A new study suggests that only one in ten Australian are on long-term contraception

We need to talk about contraception.

Australian women are struggling with their family planning methods, a new study reports.

Commissioned by the Australian Healthcare and Hospitals Association (AHHA), the study found that only one in ten women use some form of long-lasting contraception – hormone injections, implants and IUDs – and some 600,000 emergency contraception pills were dispensed by pharmacies last year alone.

It is estimated that 200,000 unplanned pregnancies occur annually in Australia, resulting in about 80,000 terminations.

The majority of those unplanned pregnancies occurred while women were using contraception, whether that was non-hormonal short-term contraceptives like condoms or diaphragms, or long-term hormonal options, like the pill.

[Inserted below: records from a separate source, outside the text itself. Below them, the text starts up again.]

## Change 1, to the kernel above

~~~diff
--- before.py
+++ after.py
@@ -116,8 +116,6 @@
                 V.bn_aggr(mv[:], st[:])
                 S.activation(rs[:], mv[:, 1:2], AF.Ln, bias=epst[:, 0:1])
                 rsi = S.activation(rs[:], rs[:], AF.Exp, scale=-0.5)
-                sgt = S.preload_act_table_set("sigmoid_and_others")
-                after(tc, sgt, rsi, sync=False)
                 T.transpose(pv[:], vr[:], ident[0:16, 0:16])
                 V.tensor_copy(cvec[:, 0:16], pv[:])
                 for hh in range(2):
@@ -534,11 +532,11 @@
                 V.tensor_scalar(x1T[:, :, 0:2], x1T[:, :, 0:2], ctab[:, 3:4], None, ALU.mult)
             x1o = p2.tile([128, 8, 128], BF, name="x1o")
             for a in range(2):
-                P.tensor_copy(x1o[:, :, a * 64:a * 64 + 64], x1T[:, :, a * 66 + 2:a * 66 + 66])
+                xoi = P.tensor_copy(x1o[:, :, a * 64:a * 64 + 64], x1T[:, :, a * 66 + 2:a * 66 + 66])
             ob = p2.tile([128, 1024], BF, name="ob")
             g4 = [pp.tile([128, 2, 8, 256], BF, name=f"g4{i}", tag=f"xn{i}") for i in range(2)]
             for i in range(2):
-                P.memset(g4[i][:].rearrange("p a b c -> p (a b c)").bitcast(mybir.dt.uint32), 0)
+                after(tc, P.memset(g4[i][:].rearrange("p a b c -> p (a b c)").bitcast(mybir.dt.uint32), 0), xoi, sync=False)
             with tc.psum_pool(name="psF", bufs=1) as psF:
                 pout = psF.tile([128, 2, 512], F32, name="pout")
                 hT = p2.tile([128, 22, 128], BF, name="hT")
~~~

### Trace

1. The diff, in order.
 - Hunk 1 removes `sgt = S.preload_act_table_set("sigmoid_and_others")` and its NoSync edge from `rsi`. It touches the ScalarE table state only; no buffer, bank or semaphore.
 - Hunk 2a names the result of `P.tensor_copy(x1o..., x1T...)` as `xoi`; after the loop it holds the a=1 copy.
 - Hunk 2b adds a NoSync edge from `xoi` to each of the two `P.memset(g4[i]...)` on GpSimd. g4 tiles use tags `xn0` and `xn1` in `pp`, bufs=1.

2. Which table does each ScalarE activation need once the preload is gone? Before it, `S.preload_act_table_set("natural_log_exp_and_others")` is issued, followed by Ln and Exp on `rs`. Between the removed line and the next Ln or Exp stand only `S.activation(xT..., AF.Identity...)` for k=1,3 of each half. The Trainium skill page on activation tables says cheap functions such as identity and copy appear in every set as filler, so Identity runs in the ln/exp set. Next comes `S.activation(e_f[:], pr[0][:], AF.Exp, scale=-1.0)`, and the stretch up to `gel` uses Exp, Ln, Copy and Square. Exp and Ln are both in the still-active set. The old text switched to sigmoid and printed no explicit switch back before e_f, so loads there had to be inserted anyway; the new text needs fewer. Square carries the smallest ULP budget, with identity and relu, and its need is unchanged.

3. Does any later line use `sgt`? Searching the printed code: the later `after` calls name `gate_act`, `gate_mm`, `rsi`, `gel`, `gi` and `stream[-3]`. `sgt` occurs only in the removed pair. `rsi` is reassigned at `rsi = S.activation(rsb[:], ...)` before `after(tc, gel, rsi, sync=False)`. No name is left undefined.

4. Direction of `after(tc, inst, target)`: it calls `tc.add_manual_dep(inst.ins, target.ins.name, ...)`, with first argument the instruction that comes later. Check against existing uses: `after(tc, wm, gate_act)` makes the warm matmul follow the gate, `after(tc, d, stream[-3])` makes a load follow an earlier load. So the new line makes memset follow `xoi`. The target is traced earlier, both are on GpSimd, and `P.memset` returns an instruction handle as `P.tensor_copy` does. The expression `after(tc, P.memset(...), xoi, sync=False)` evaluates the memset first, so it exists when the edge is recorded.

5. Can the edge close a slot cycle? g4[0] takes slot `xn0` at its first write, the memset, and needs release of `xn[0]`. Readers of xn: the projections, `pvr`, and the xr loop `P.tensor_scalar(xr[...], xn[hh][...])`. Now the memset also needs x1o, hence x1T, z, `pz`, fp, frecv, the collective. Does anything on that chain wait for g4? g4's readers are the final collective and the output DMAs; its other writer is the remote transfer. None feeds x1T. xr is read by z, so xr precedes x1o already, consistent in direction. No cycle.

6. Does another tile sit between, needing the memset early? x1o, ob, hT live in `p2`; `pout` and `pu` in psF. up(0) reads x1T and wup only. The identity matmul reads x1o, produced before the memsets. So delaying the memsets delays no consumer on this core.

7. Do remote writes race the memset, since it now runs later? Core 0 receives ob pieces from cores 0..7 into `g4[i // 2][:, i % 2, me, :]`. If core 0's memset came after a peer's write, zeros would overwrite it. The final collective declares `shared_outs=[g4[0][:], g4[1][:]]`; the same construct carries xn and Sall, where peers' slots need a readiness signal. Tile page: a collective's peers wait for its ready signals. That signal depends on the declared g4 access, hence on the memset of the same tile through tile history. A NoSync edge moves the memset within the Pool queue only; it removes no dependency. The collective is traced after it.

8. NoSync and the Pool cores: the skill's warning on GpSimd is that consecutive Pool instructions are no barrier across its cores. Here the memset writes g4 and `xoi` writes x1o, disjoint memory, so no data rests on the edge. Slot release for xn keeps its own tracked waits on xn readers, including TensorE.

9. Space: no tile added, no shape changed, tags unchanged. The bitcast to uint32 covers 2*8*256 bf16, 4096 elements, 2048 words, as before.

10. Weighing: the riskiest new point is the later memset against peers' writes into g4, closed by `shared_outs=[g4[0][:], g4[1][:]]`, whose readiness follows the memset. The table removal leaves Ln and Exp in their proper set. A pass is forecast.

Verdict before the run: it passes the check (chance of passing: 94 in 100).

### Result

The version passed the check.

The contraceptive pill remains the most popular form of family planning in Australia, with 40% of women choosing it as their primary form of contraception. But the nature of the pill’s efficiency – requiring women to stringently take a tablet each day – leaves the door alarmingly open to the potential for human error.    

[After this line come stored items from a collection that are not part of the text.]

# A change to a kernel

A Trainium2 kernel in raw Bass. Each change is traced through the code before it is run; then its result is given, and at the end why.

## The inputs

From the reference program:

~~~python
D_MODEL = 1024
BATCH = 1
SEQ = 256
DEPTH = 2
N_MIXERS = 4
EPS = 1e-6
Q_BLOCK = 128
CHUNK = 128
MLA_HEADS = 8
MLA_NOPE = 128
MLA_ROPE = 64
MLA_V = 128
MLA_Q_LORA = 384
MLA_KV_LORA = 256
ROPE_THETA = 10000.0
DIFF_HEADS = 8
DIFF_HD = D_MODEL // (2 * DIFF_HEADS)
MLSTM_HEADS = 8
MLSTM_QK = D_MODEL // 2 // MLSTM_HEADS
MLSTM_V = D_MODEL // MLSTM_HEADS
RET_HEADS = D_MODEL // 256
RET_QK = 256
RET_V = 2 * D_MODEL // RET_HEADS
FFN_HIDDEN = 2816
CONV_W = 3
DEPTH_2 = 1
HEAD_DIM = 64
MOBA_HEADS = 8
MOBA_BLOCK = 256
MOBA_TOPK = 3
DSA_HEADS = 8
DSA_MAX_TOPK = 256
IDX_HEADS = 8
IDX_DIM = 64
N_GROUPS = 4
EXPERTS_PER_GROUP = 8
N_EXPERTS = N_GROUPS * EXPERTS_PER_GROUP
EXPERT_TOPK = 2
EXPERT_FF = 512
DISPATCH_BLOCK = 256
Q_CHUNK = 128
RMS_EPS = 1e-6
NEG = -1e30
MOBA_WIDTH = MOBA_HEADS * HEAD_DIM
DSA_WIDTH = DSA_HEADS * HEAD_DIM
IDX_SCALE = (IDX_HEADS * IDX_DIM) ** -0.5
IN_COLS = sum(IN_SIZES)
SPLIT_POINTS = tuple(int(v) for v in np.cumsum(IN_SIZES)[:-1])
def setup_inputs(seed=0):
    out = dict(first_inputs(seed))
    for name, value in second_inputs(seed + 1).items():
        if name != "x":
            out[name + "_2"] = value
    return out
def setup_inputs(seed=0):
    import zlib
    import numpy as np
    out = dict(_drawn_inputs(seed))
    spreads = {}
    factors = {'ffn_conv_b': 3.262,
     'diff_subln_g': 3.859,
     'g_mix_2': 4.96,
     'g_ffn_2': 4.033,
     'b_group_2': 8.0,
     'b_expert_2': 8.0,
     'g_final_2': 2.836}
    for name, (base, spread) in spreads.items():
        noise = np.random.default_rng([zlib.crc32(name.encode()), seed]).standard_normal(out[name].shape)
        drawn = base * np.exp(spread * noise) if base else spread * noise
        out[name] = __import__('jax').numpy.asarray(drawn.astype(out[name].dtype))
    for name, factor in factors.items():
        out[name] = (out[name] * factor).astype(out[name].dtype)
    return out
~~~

“Use of the pill is high in Australia, however oral contraceptives rely entirely on the woman remembering to take a pill each day, which can make them less effective in the real-world than most people assume,” Dr Deborah Bateson, medical director at Family Planning NSW has said.   

Long-term contraception is not only cheaper than the pill – $40 or $50 for an implant covered on Medicare that lasts for up to five years, whereas the pill can cost $10-$30 a month – it is also the only form on contraceptive that is not susceptible to human error (around 99.95% effective with typical use, as opposed to the pill’s 91%).

The problem is, women don’t seem think to that long-lasting contraception are reliable. The study found that 63% think they are trustworthy, leading to 77% of women preferring not to use them.

The answer, according to the AHHA, is to advocate for more awareness around long-lasting reversible contraception, with the establishment of a proposed education scheme both for medical professionals and Australian women.

Currently, most of these methods are covered inadequately by Medicare benefit schemes, and hospitals and clinics are understaffed by nurses who can insert and remove IUDs and other implants for women cost-efficiently and quickly. The AHHA would like to see more nurses employed in GP offices for this very reason.

Ultimately, it comes down to a question of choice. Having the widest possible variety of contraceptive methods available to women can only be a good thing. The next step will be ensuring that Australian women have as much information as possible about those choices.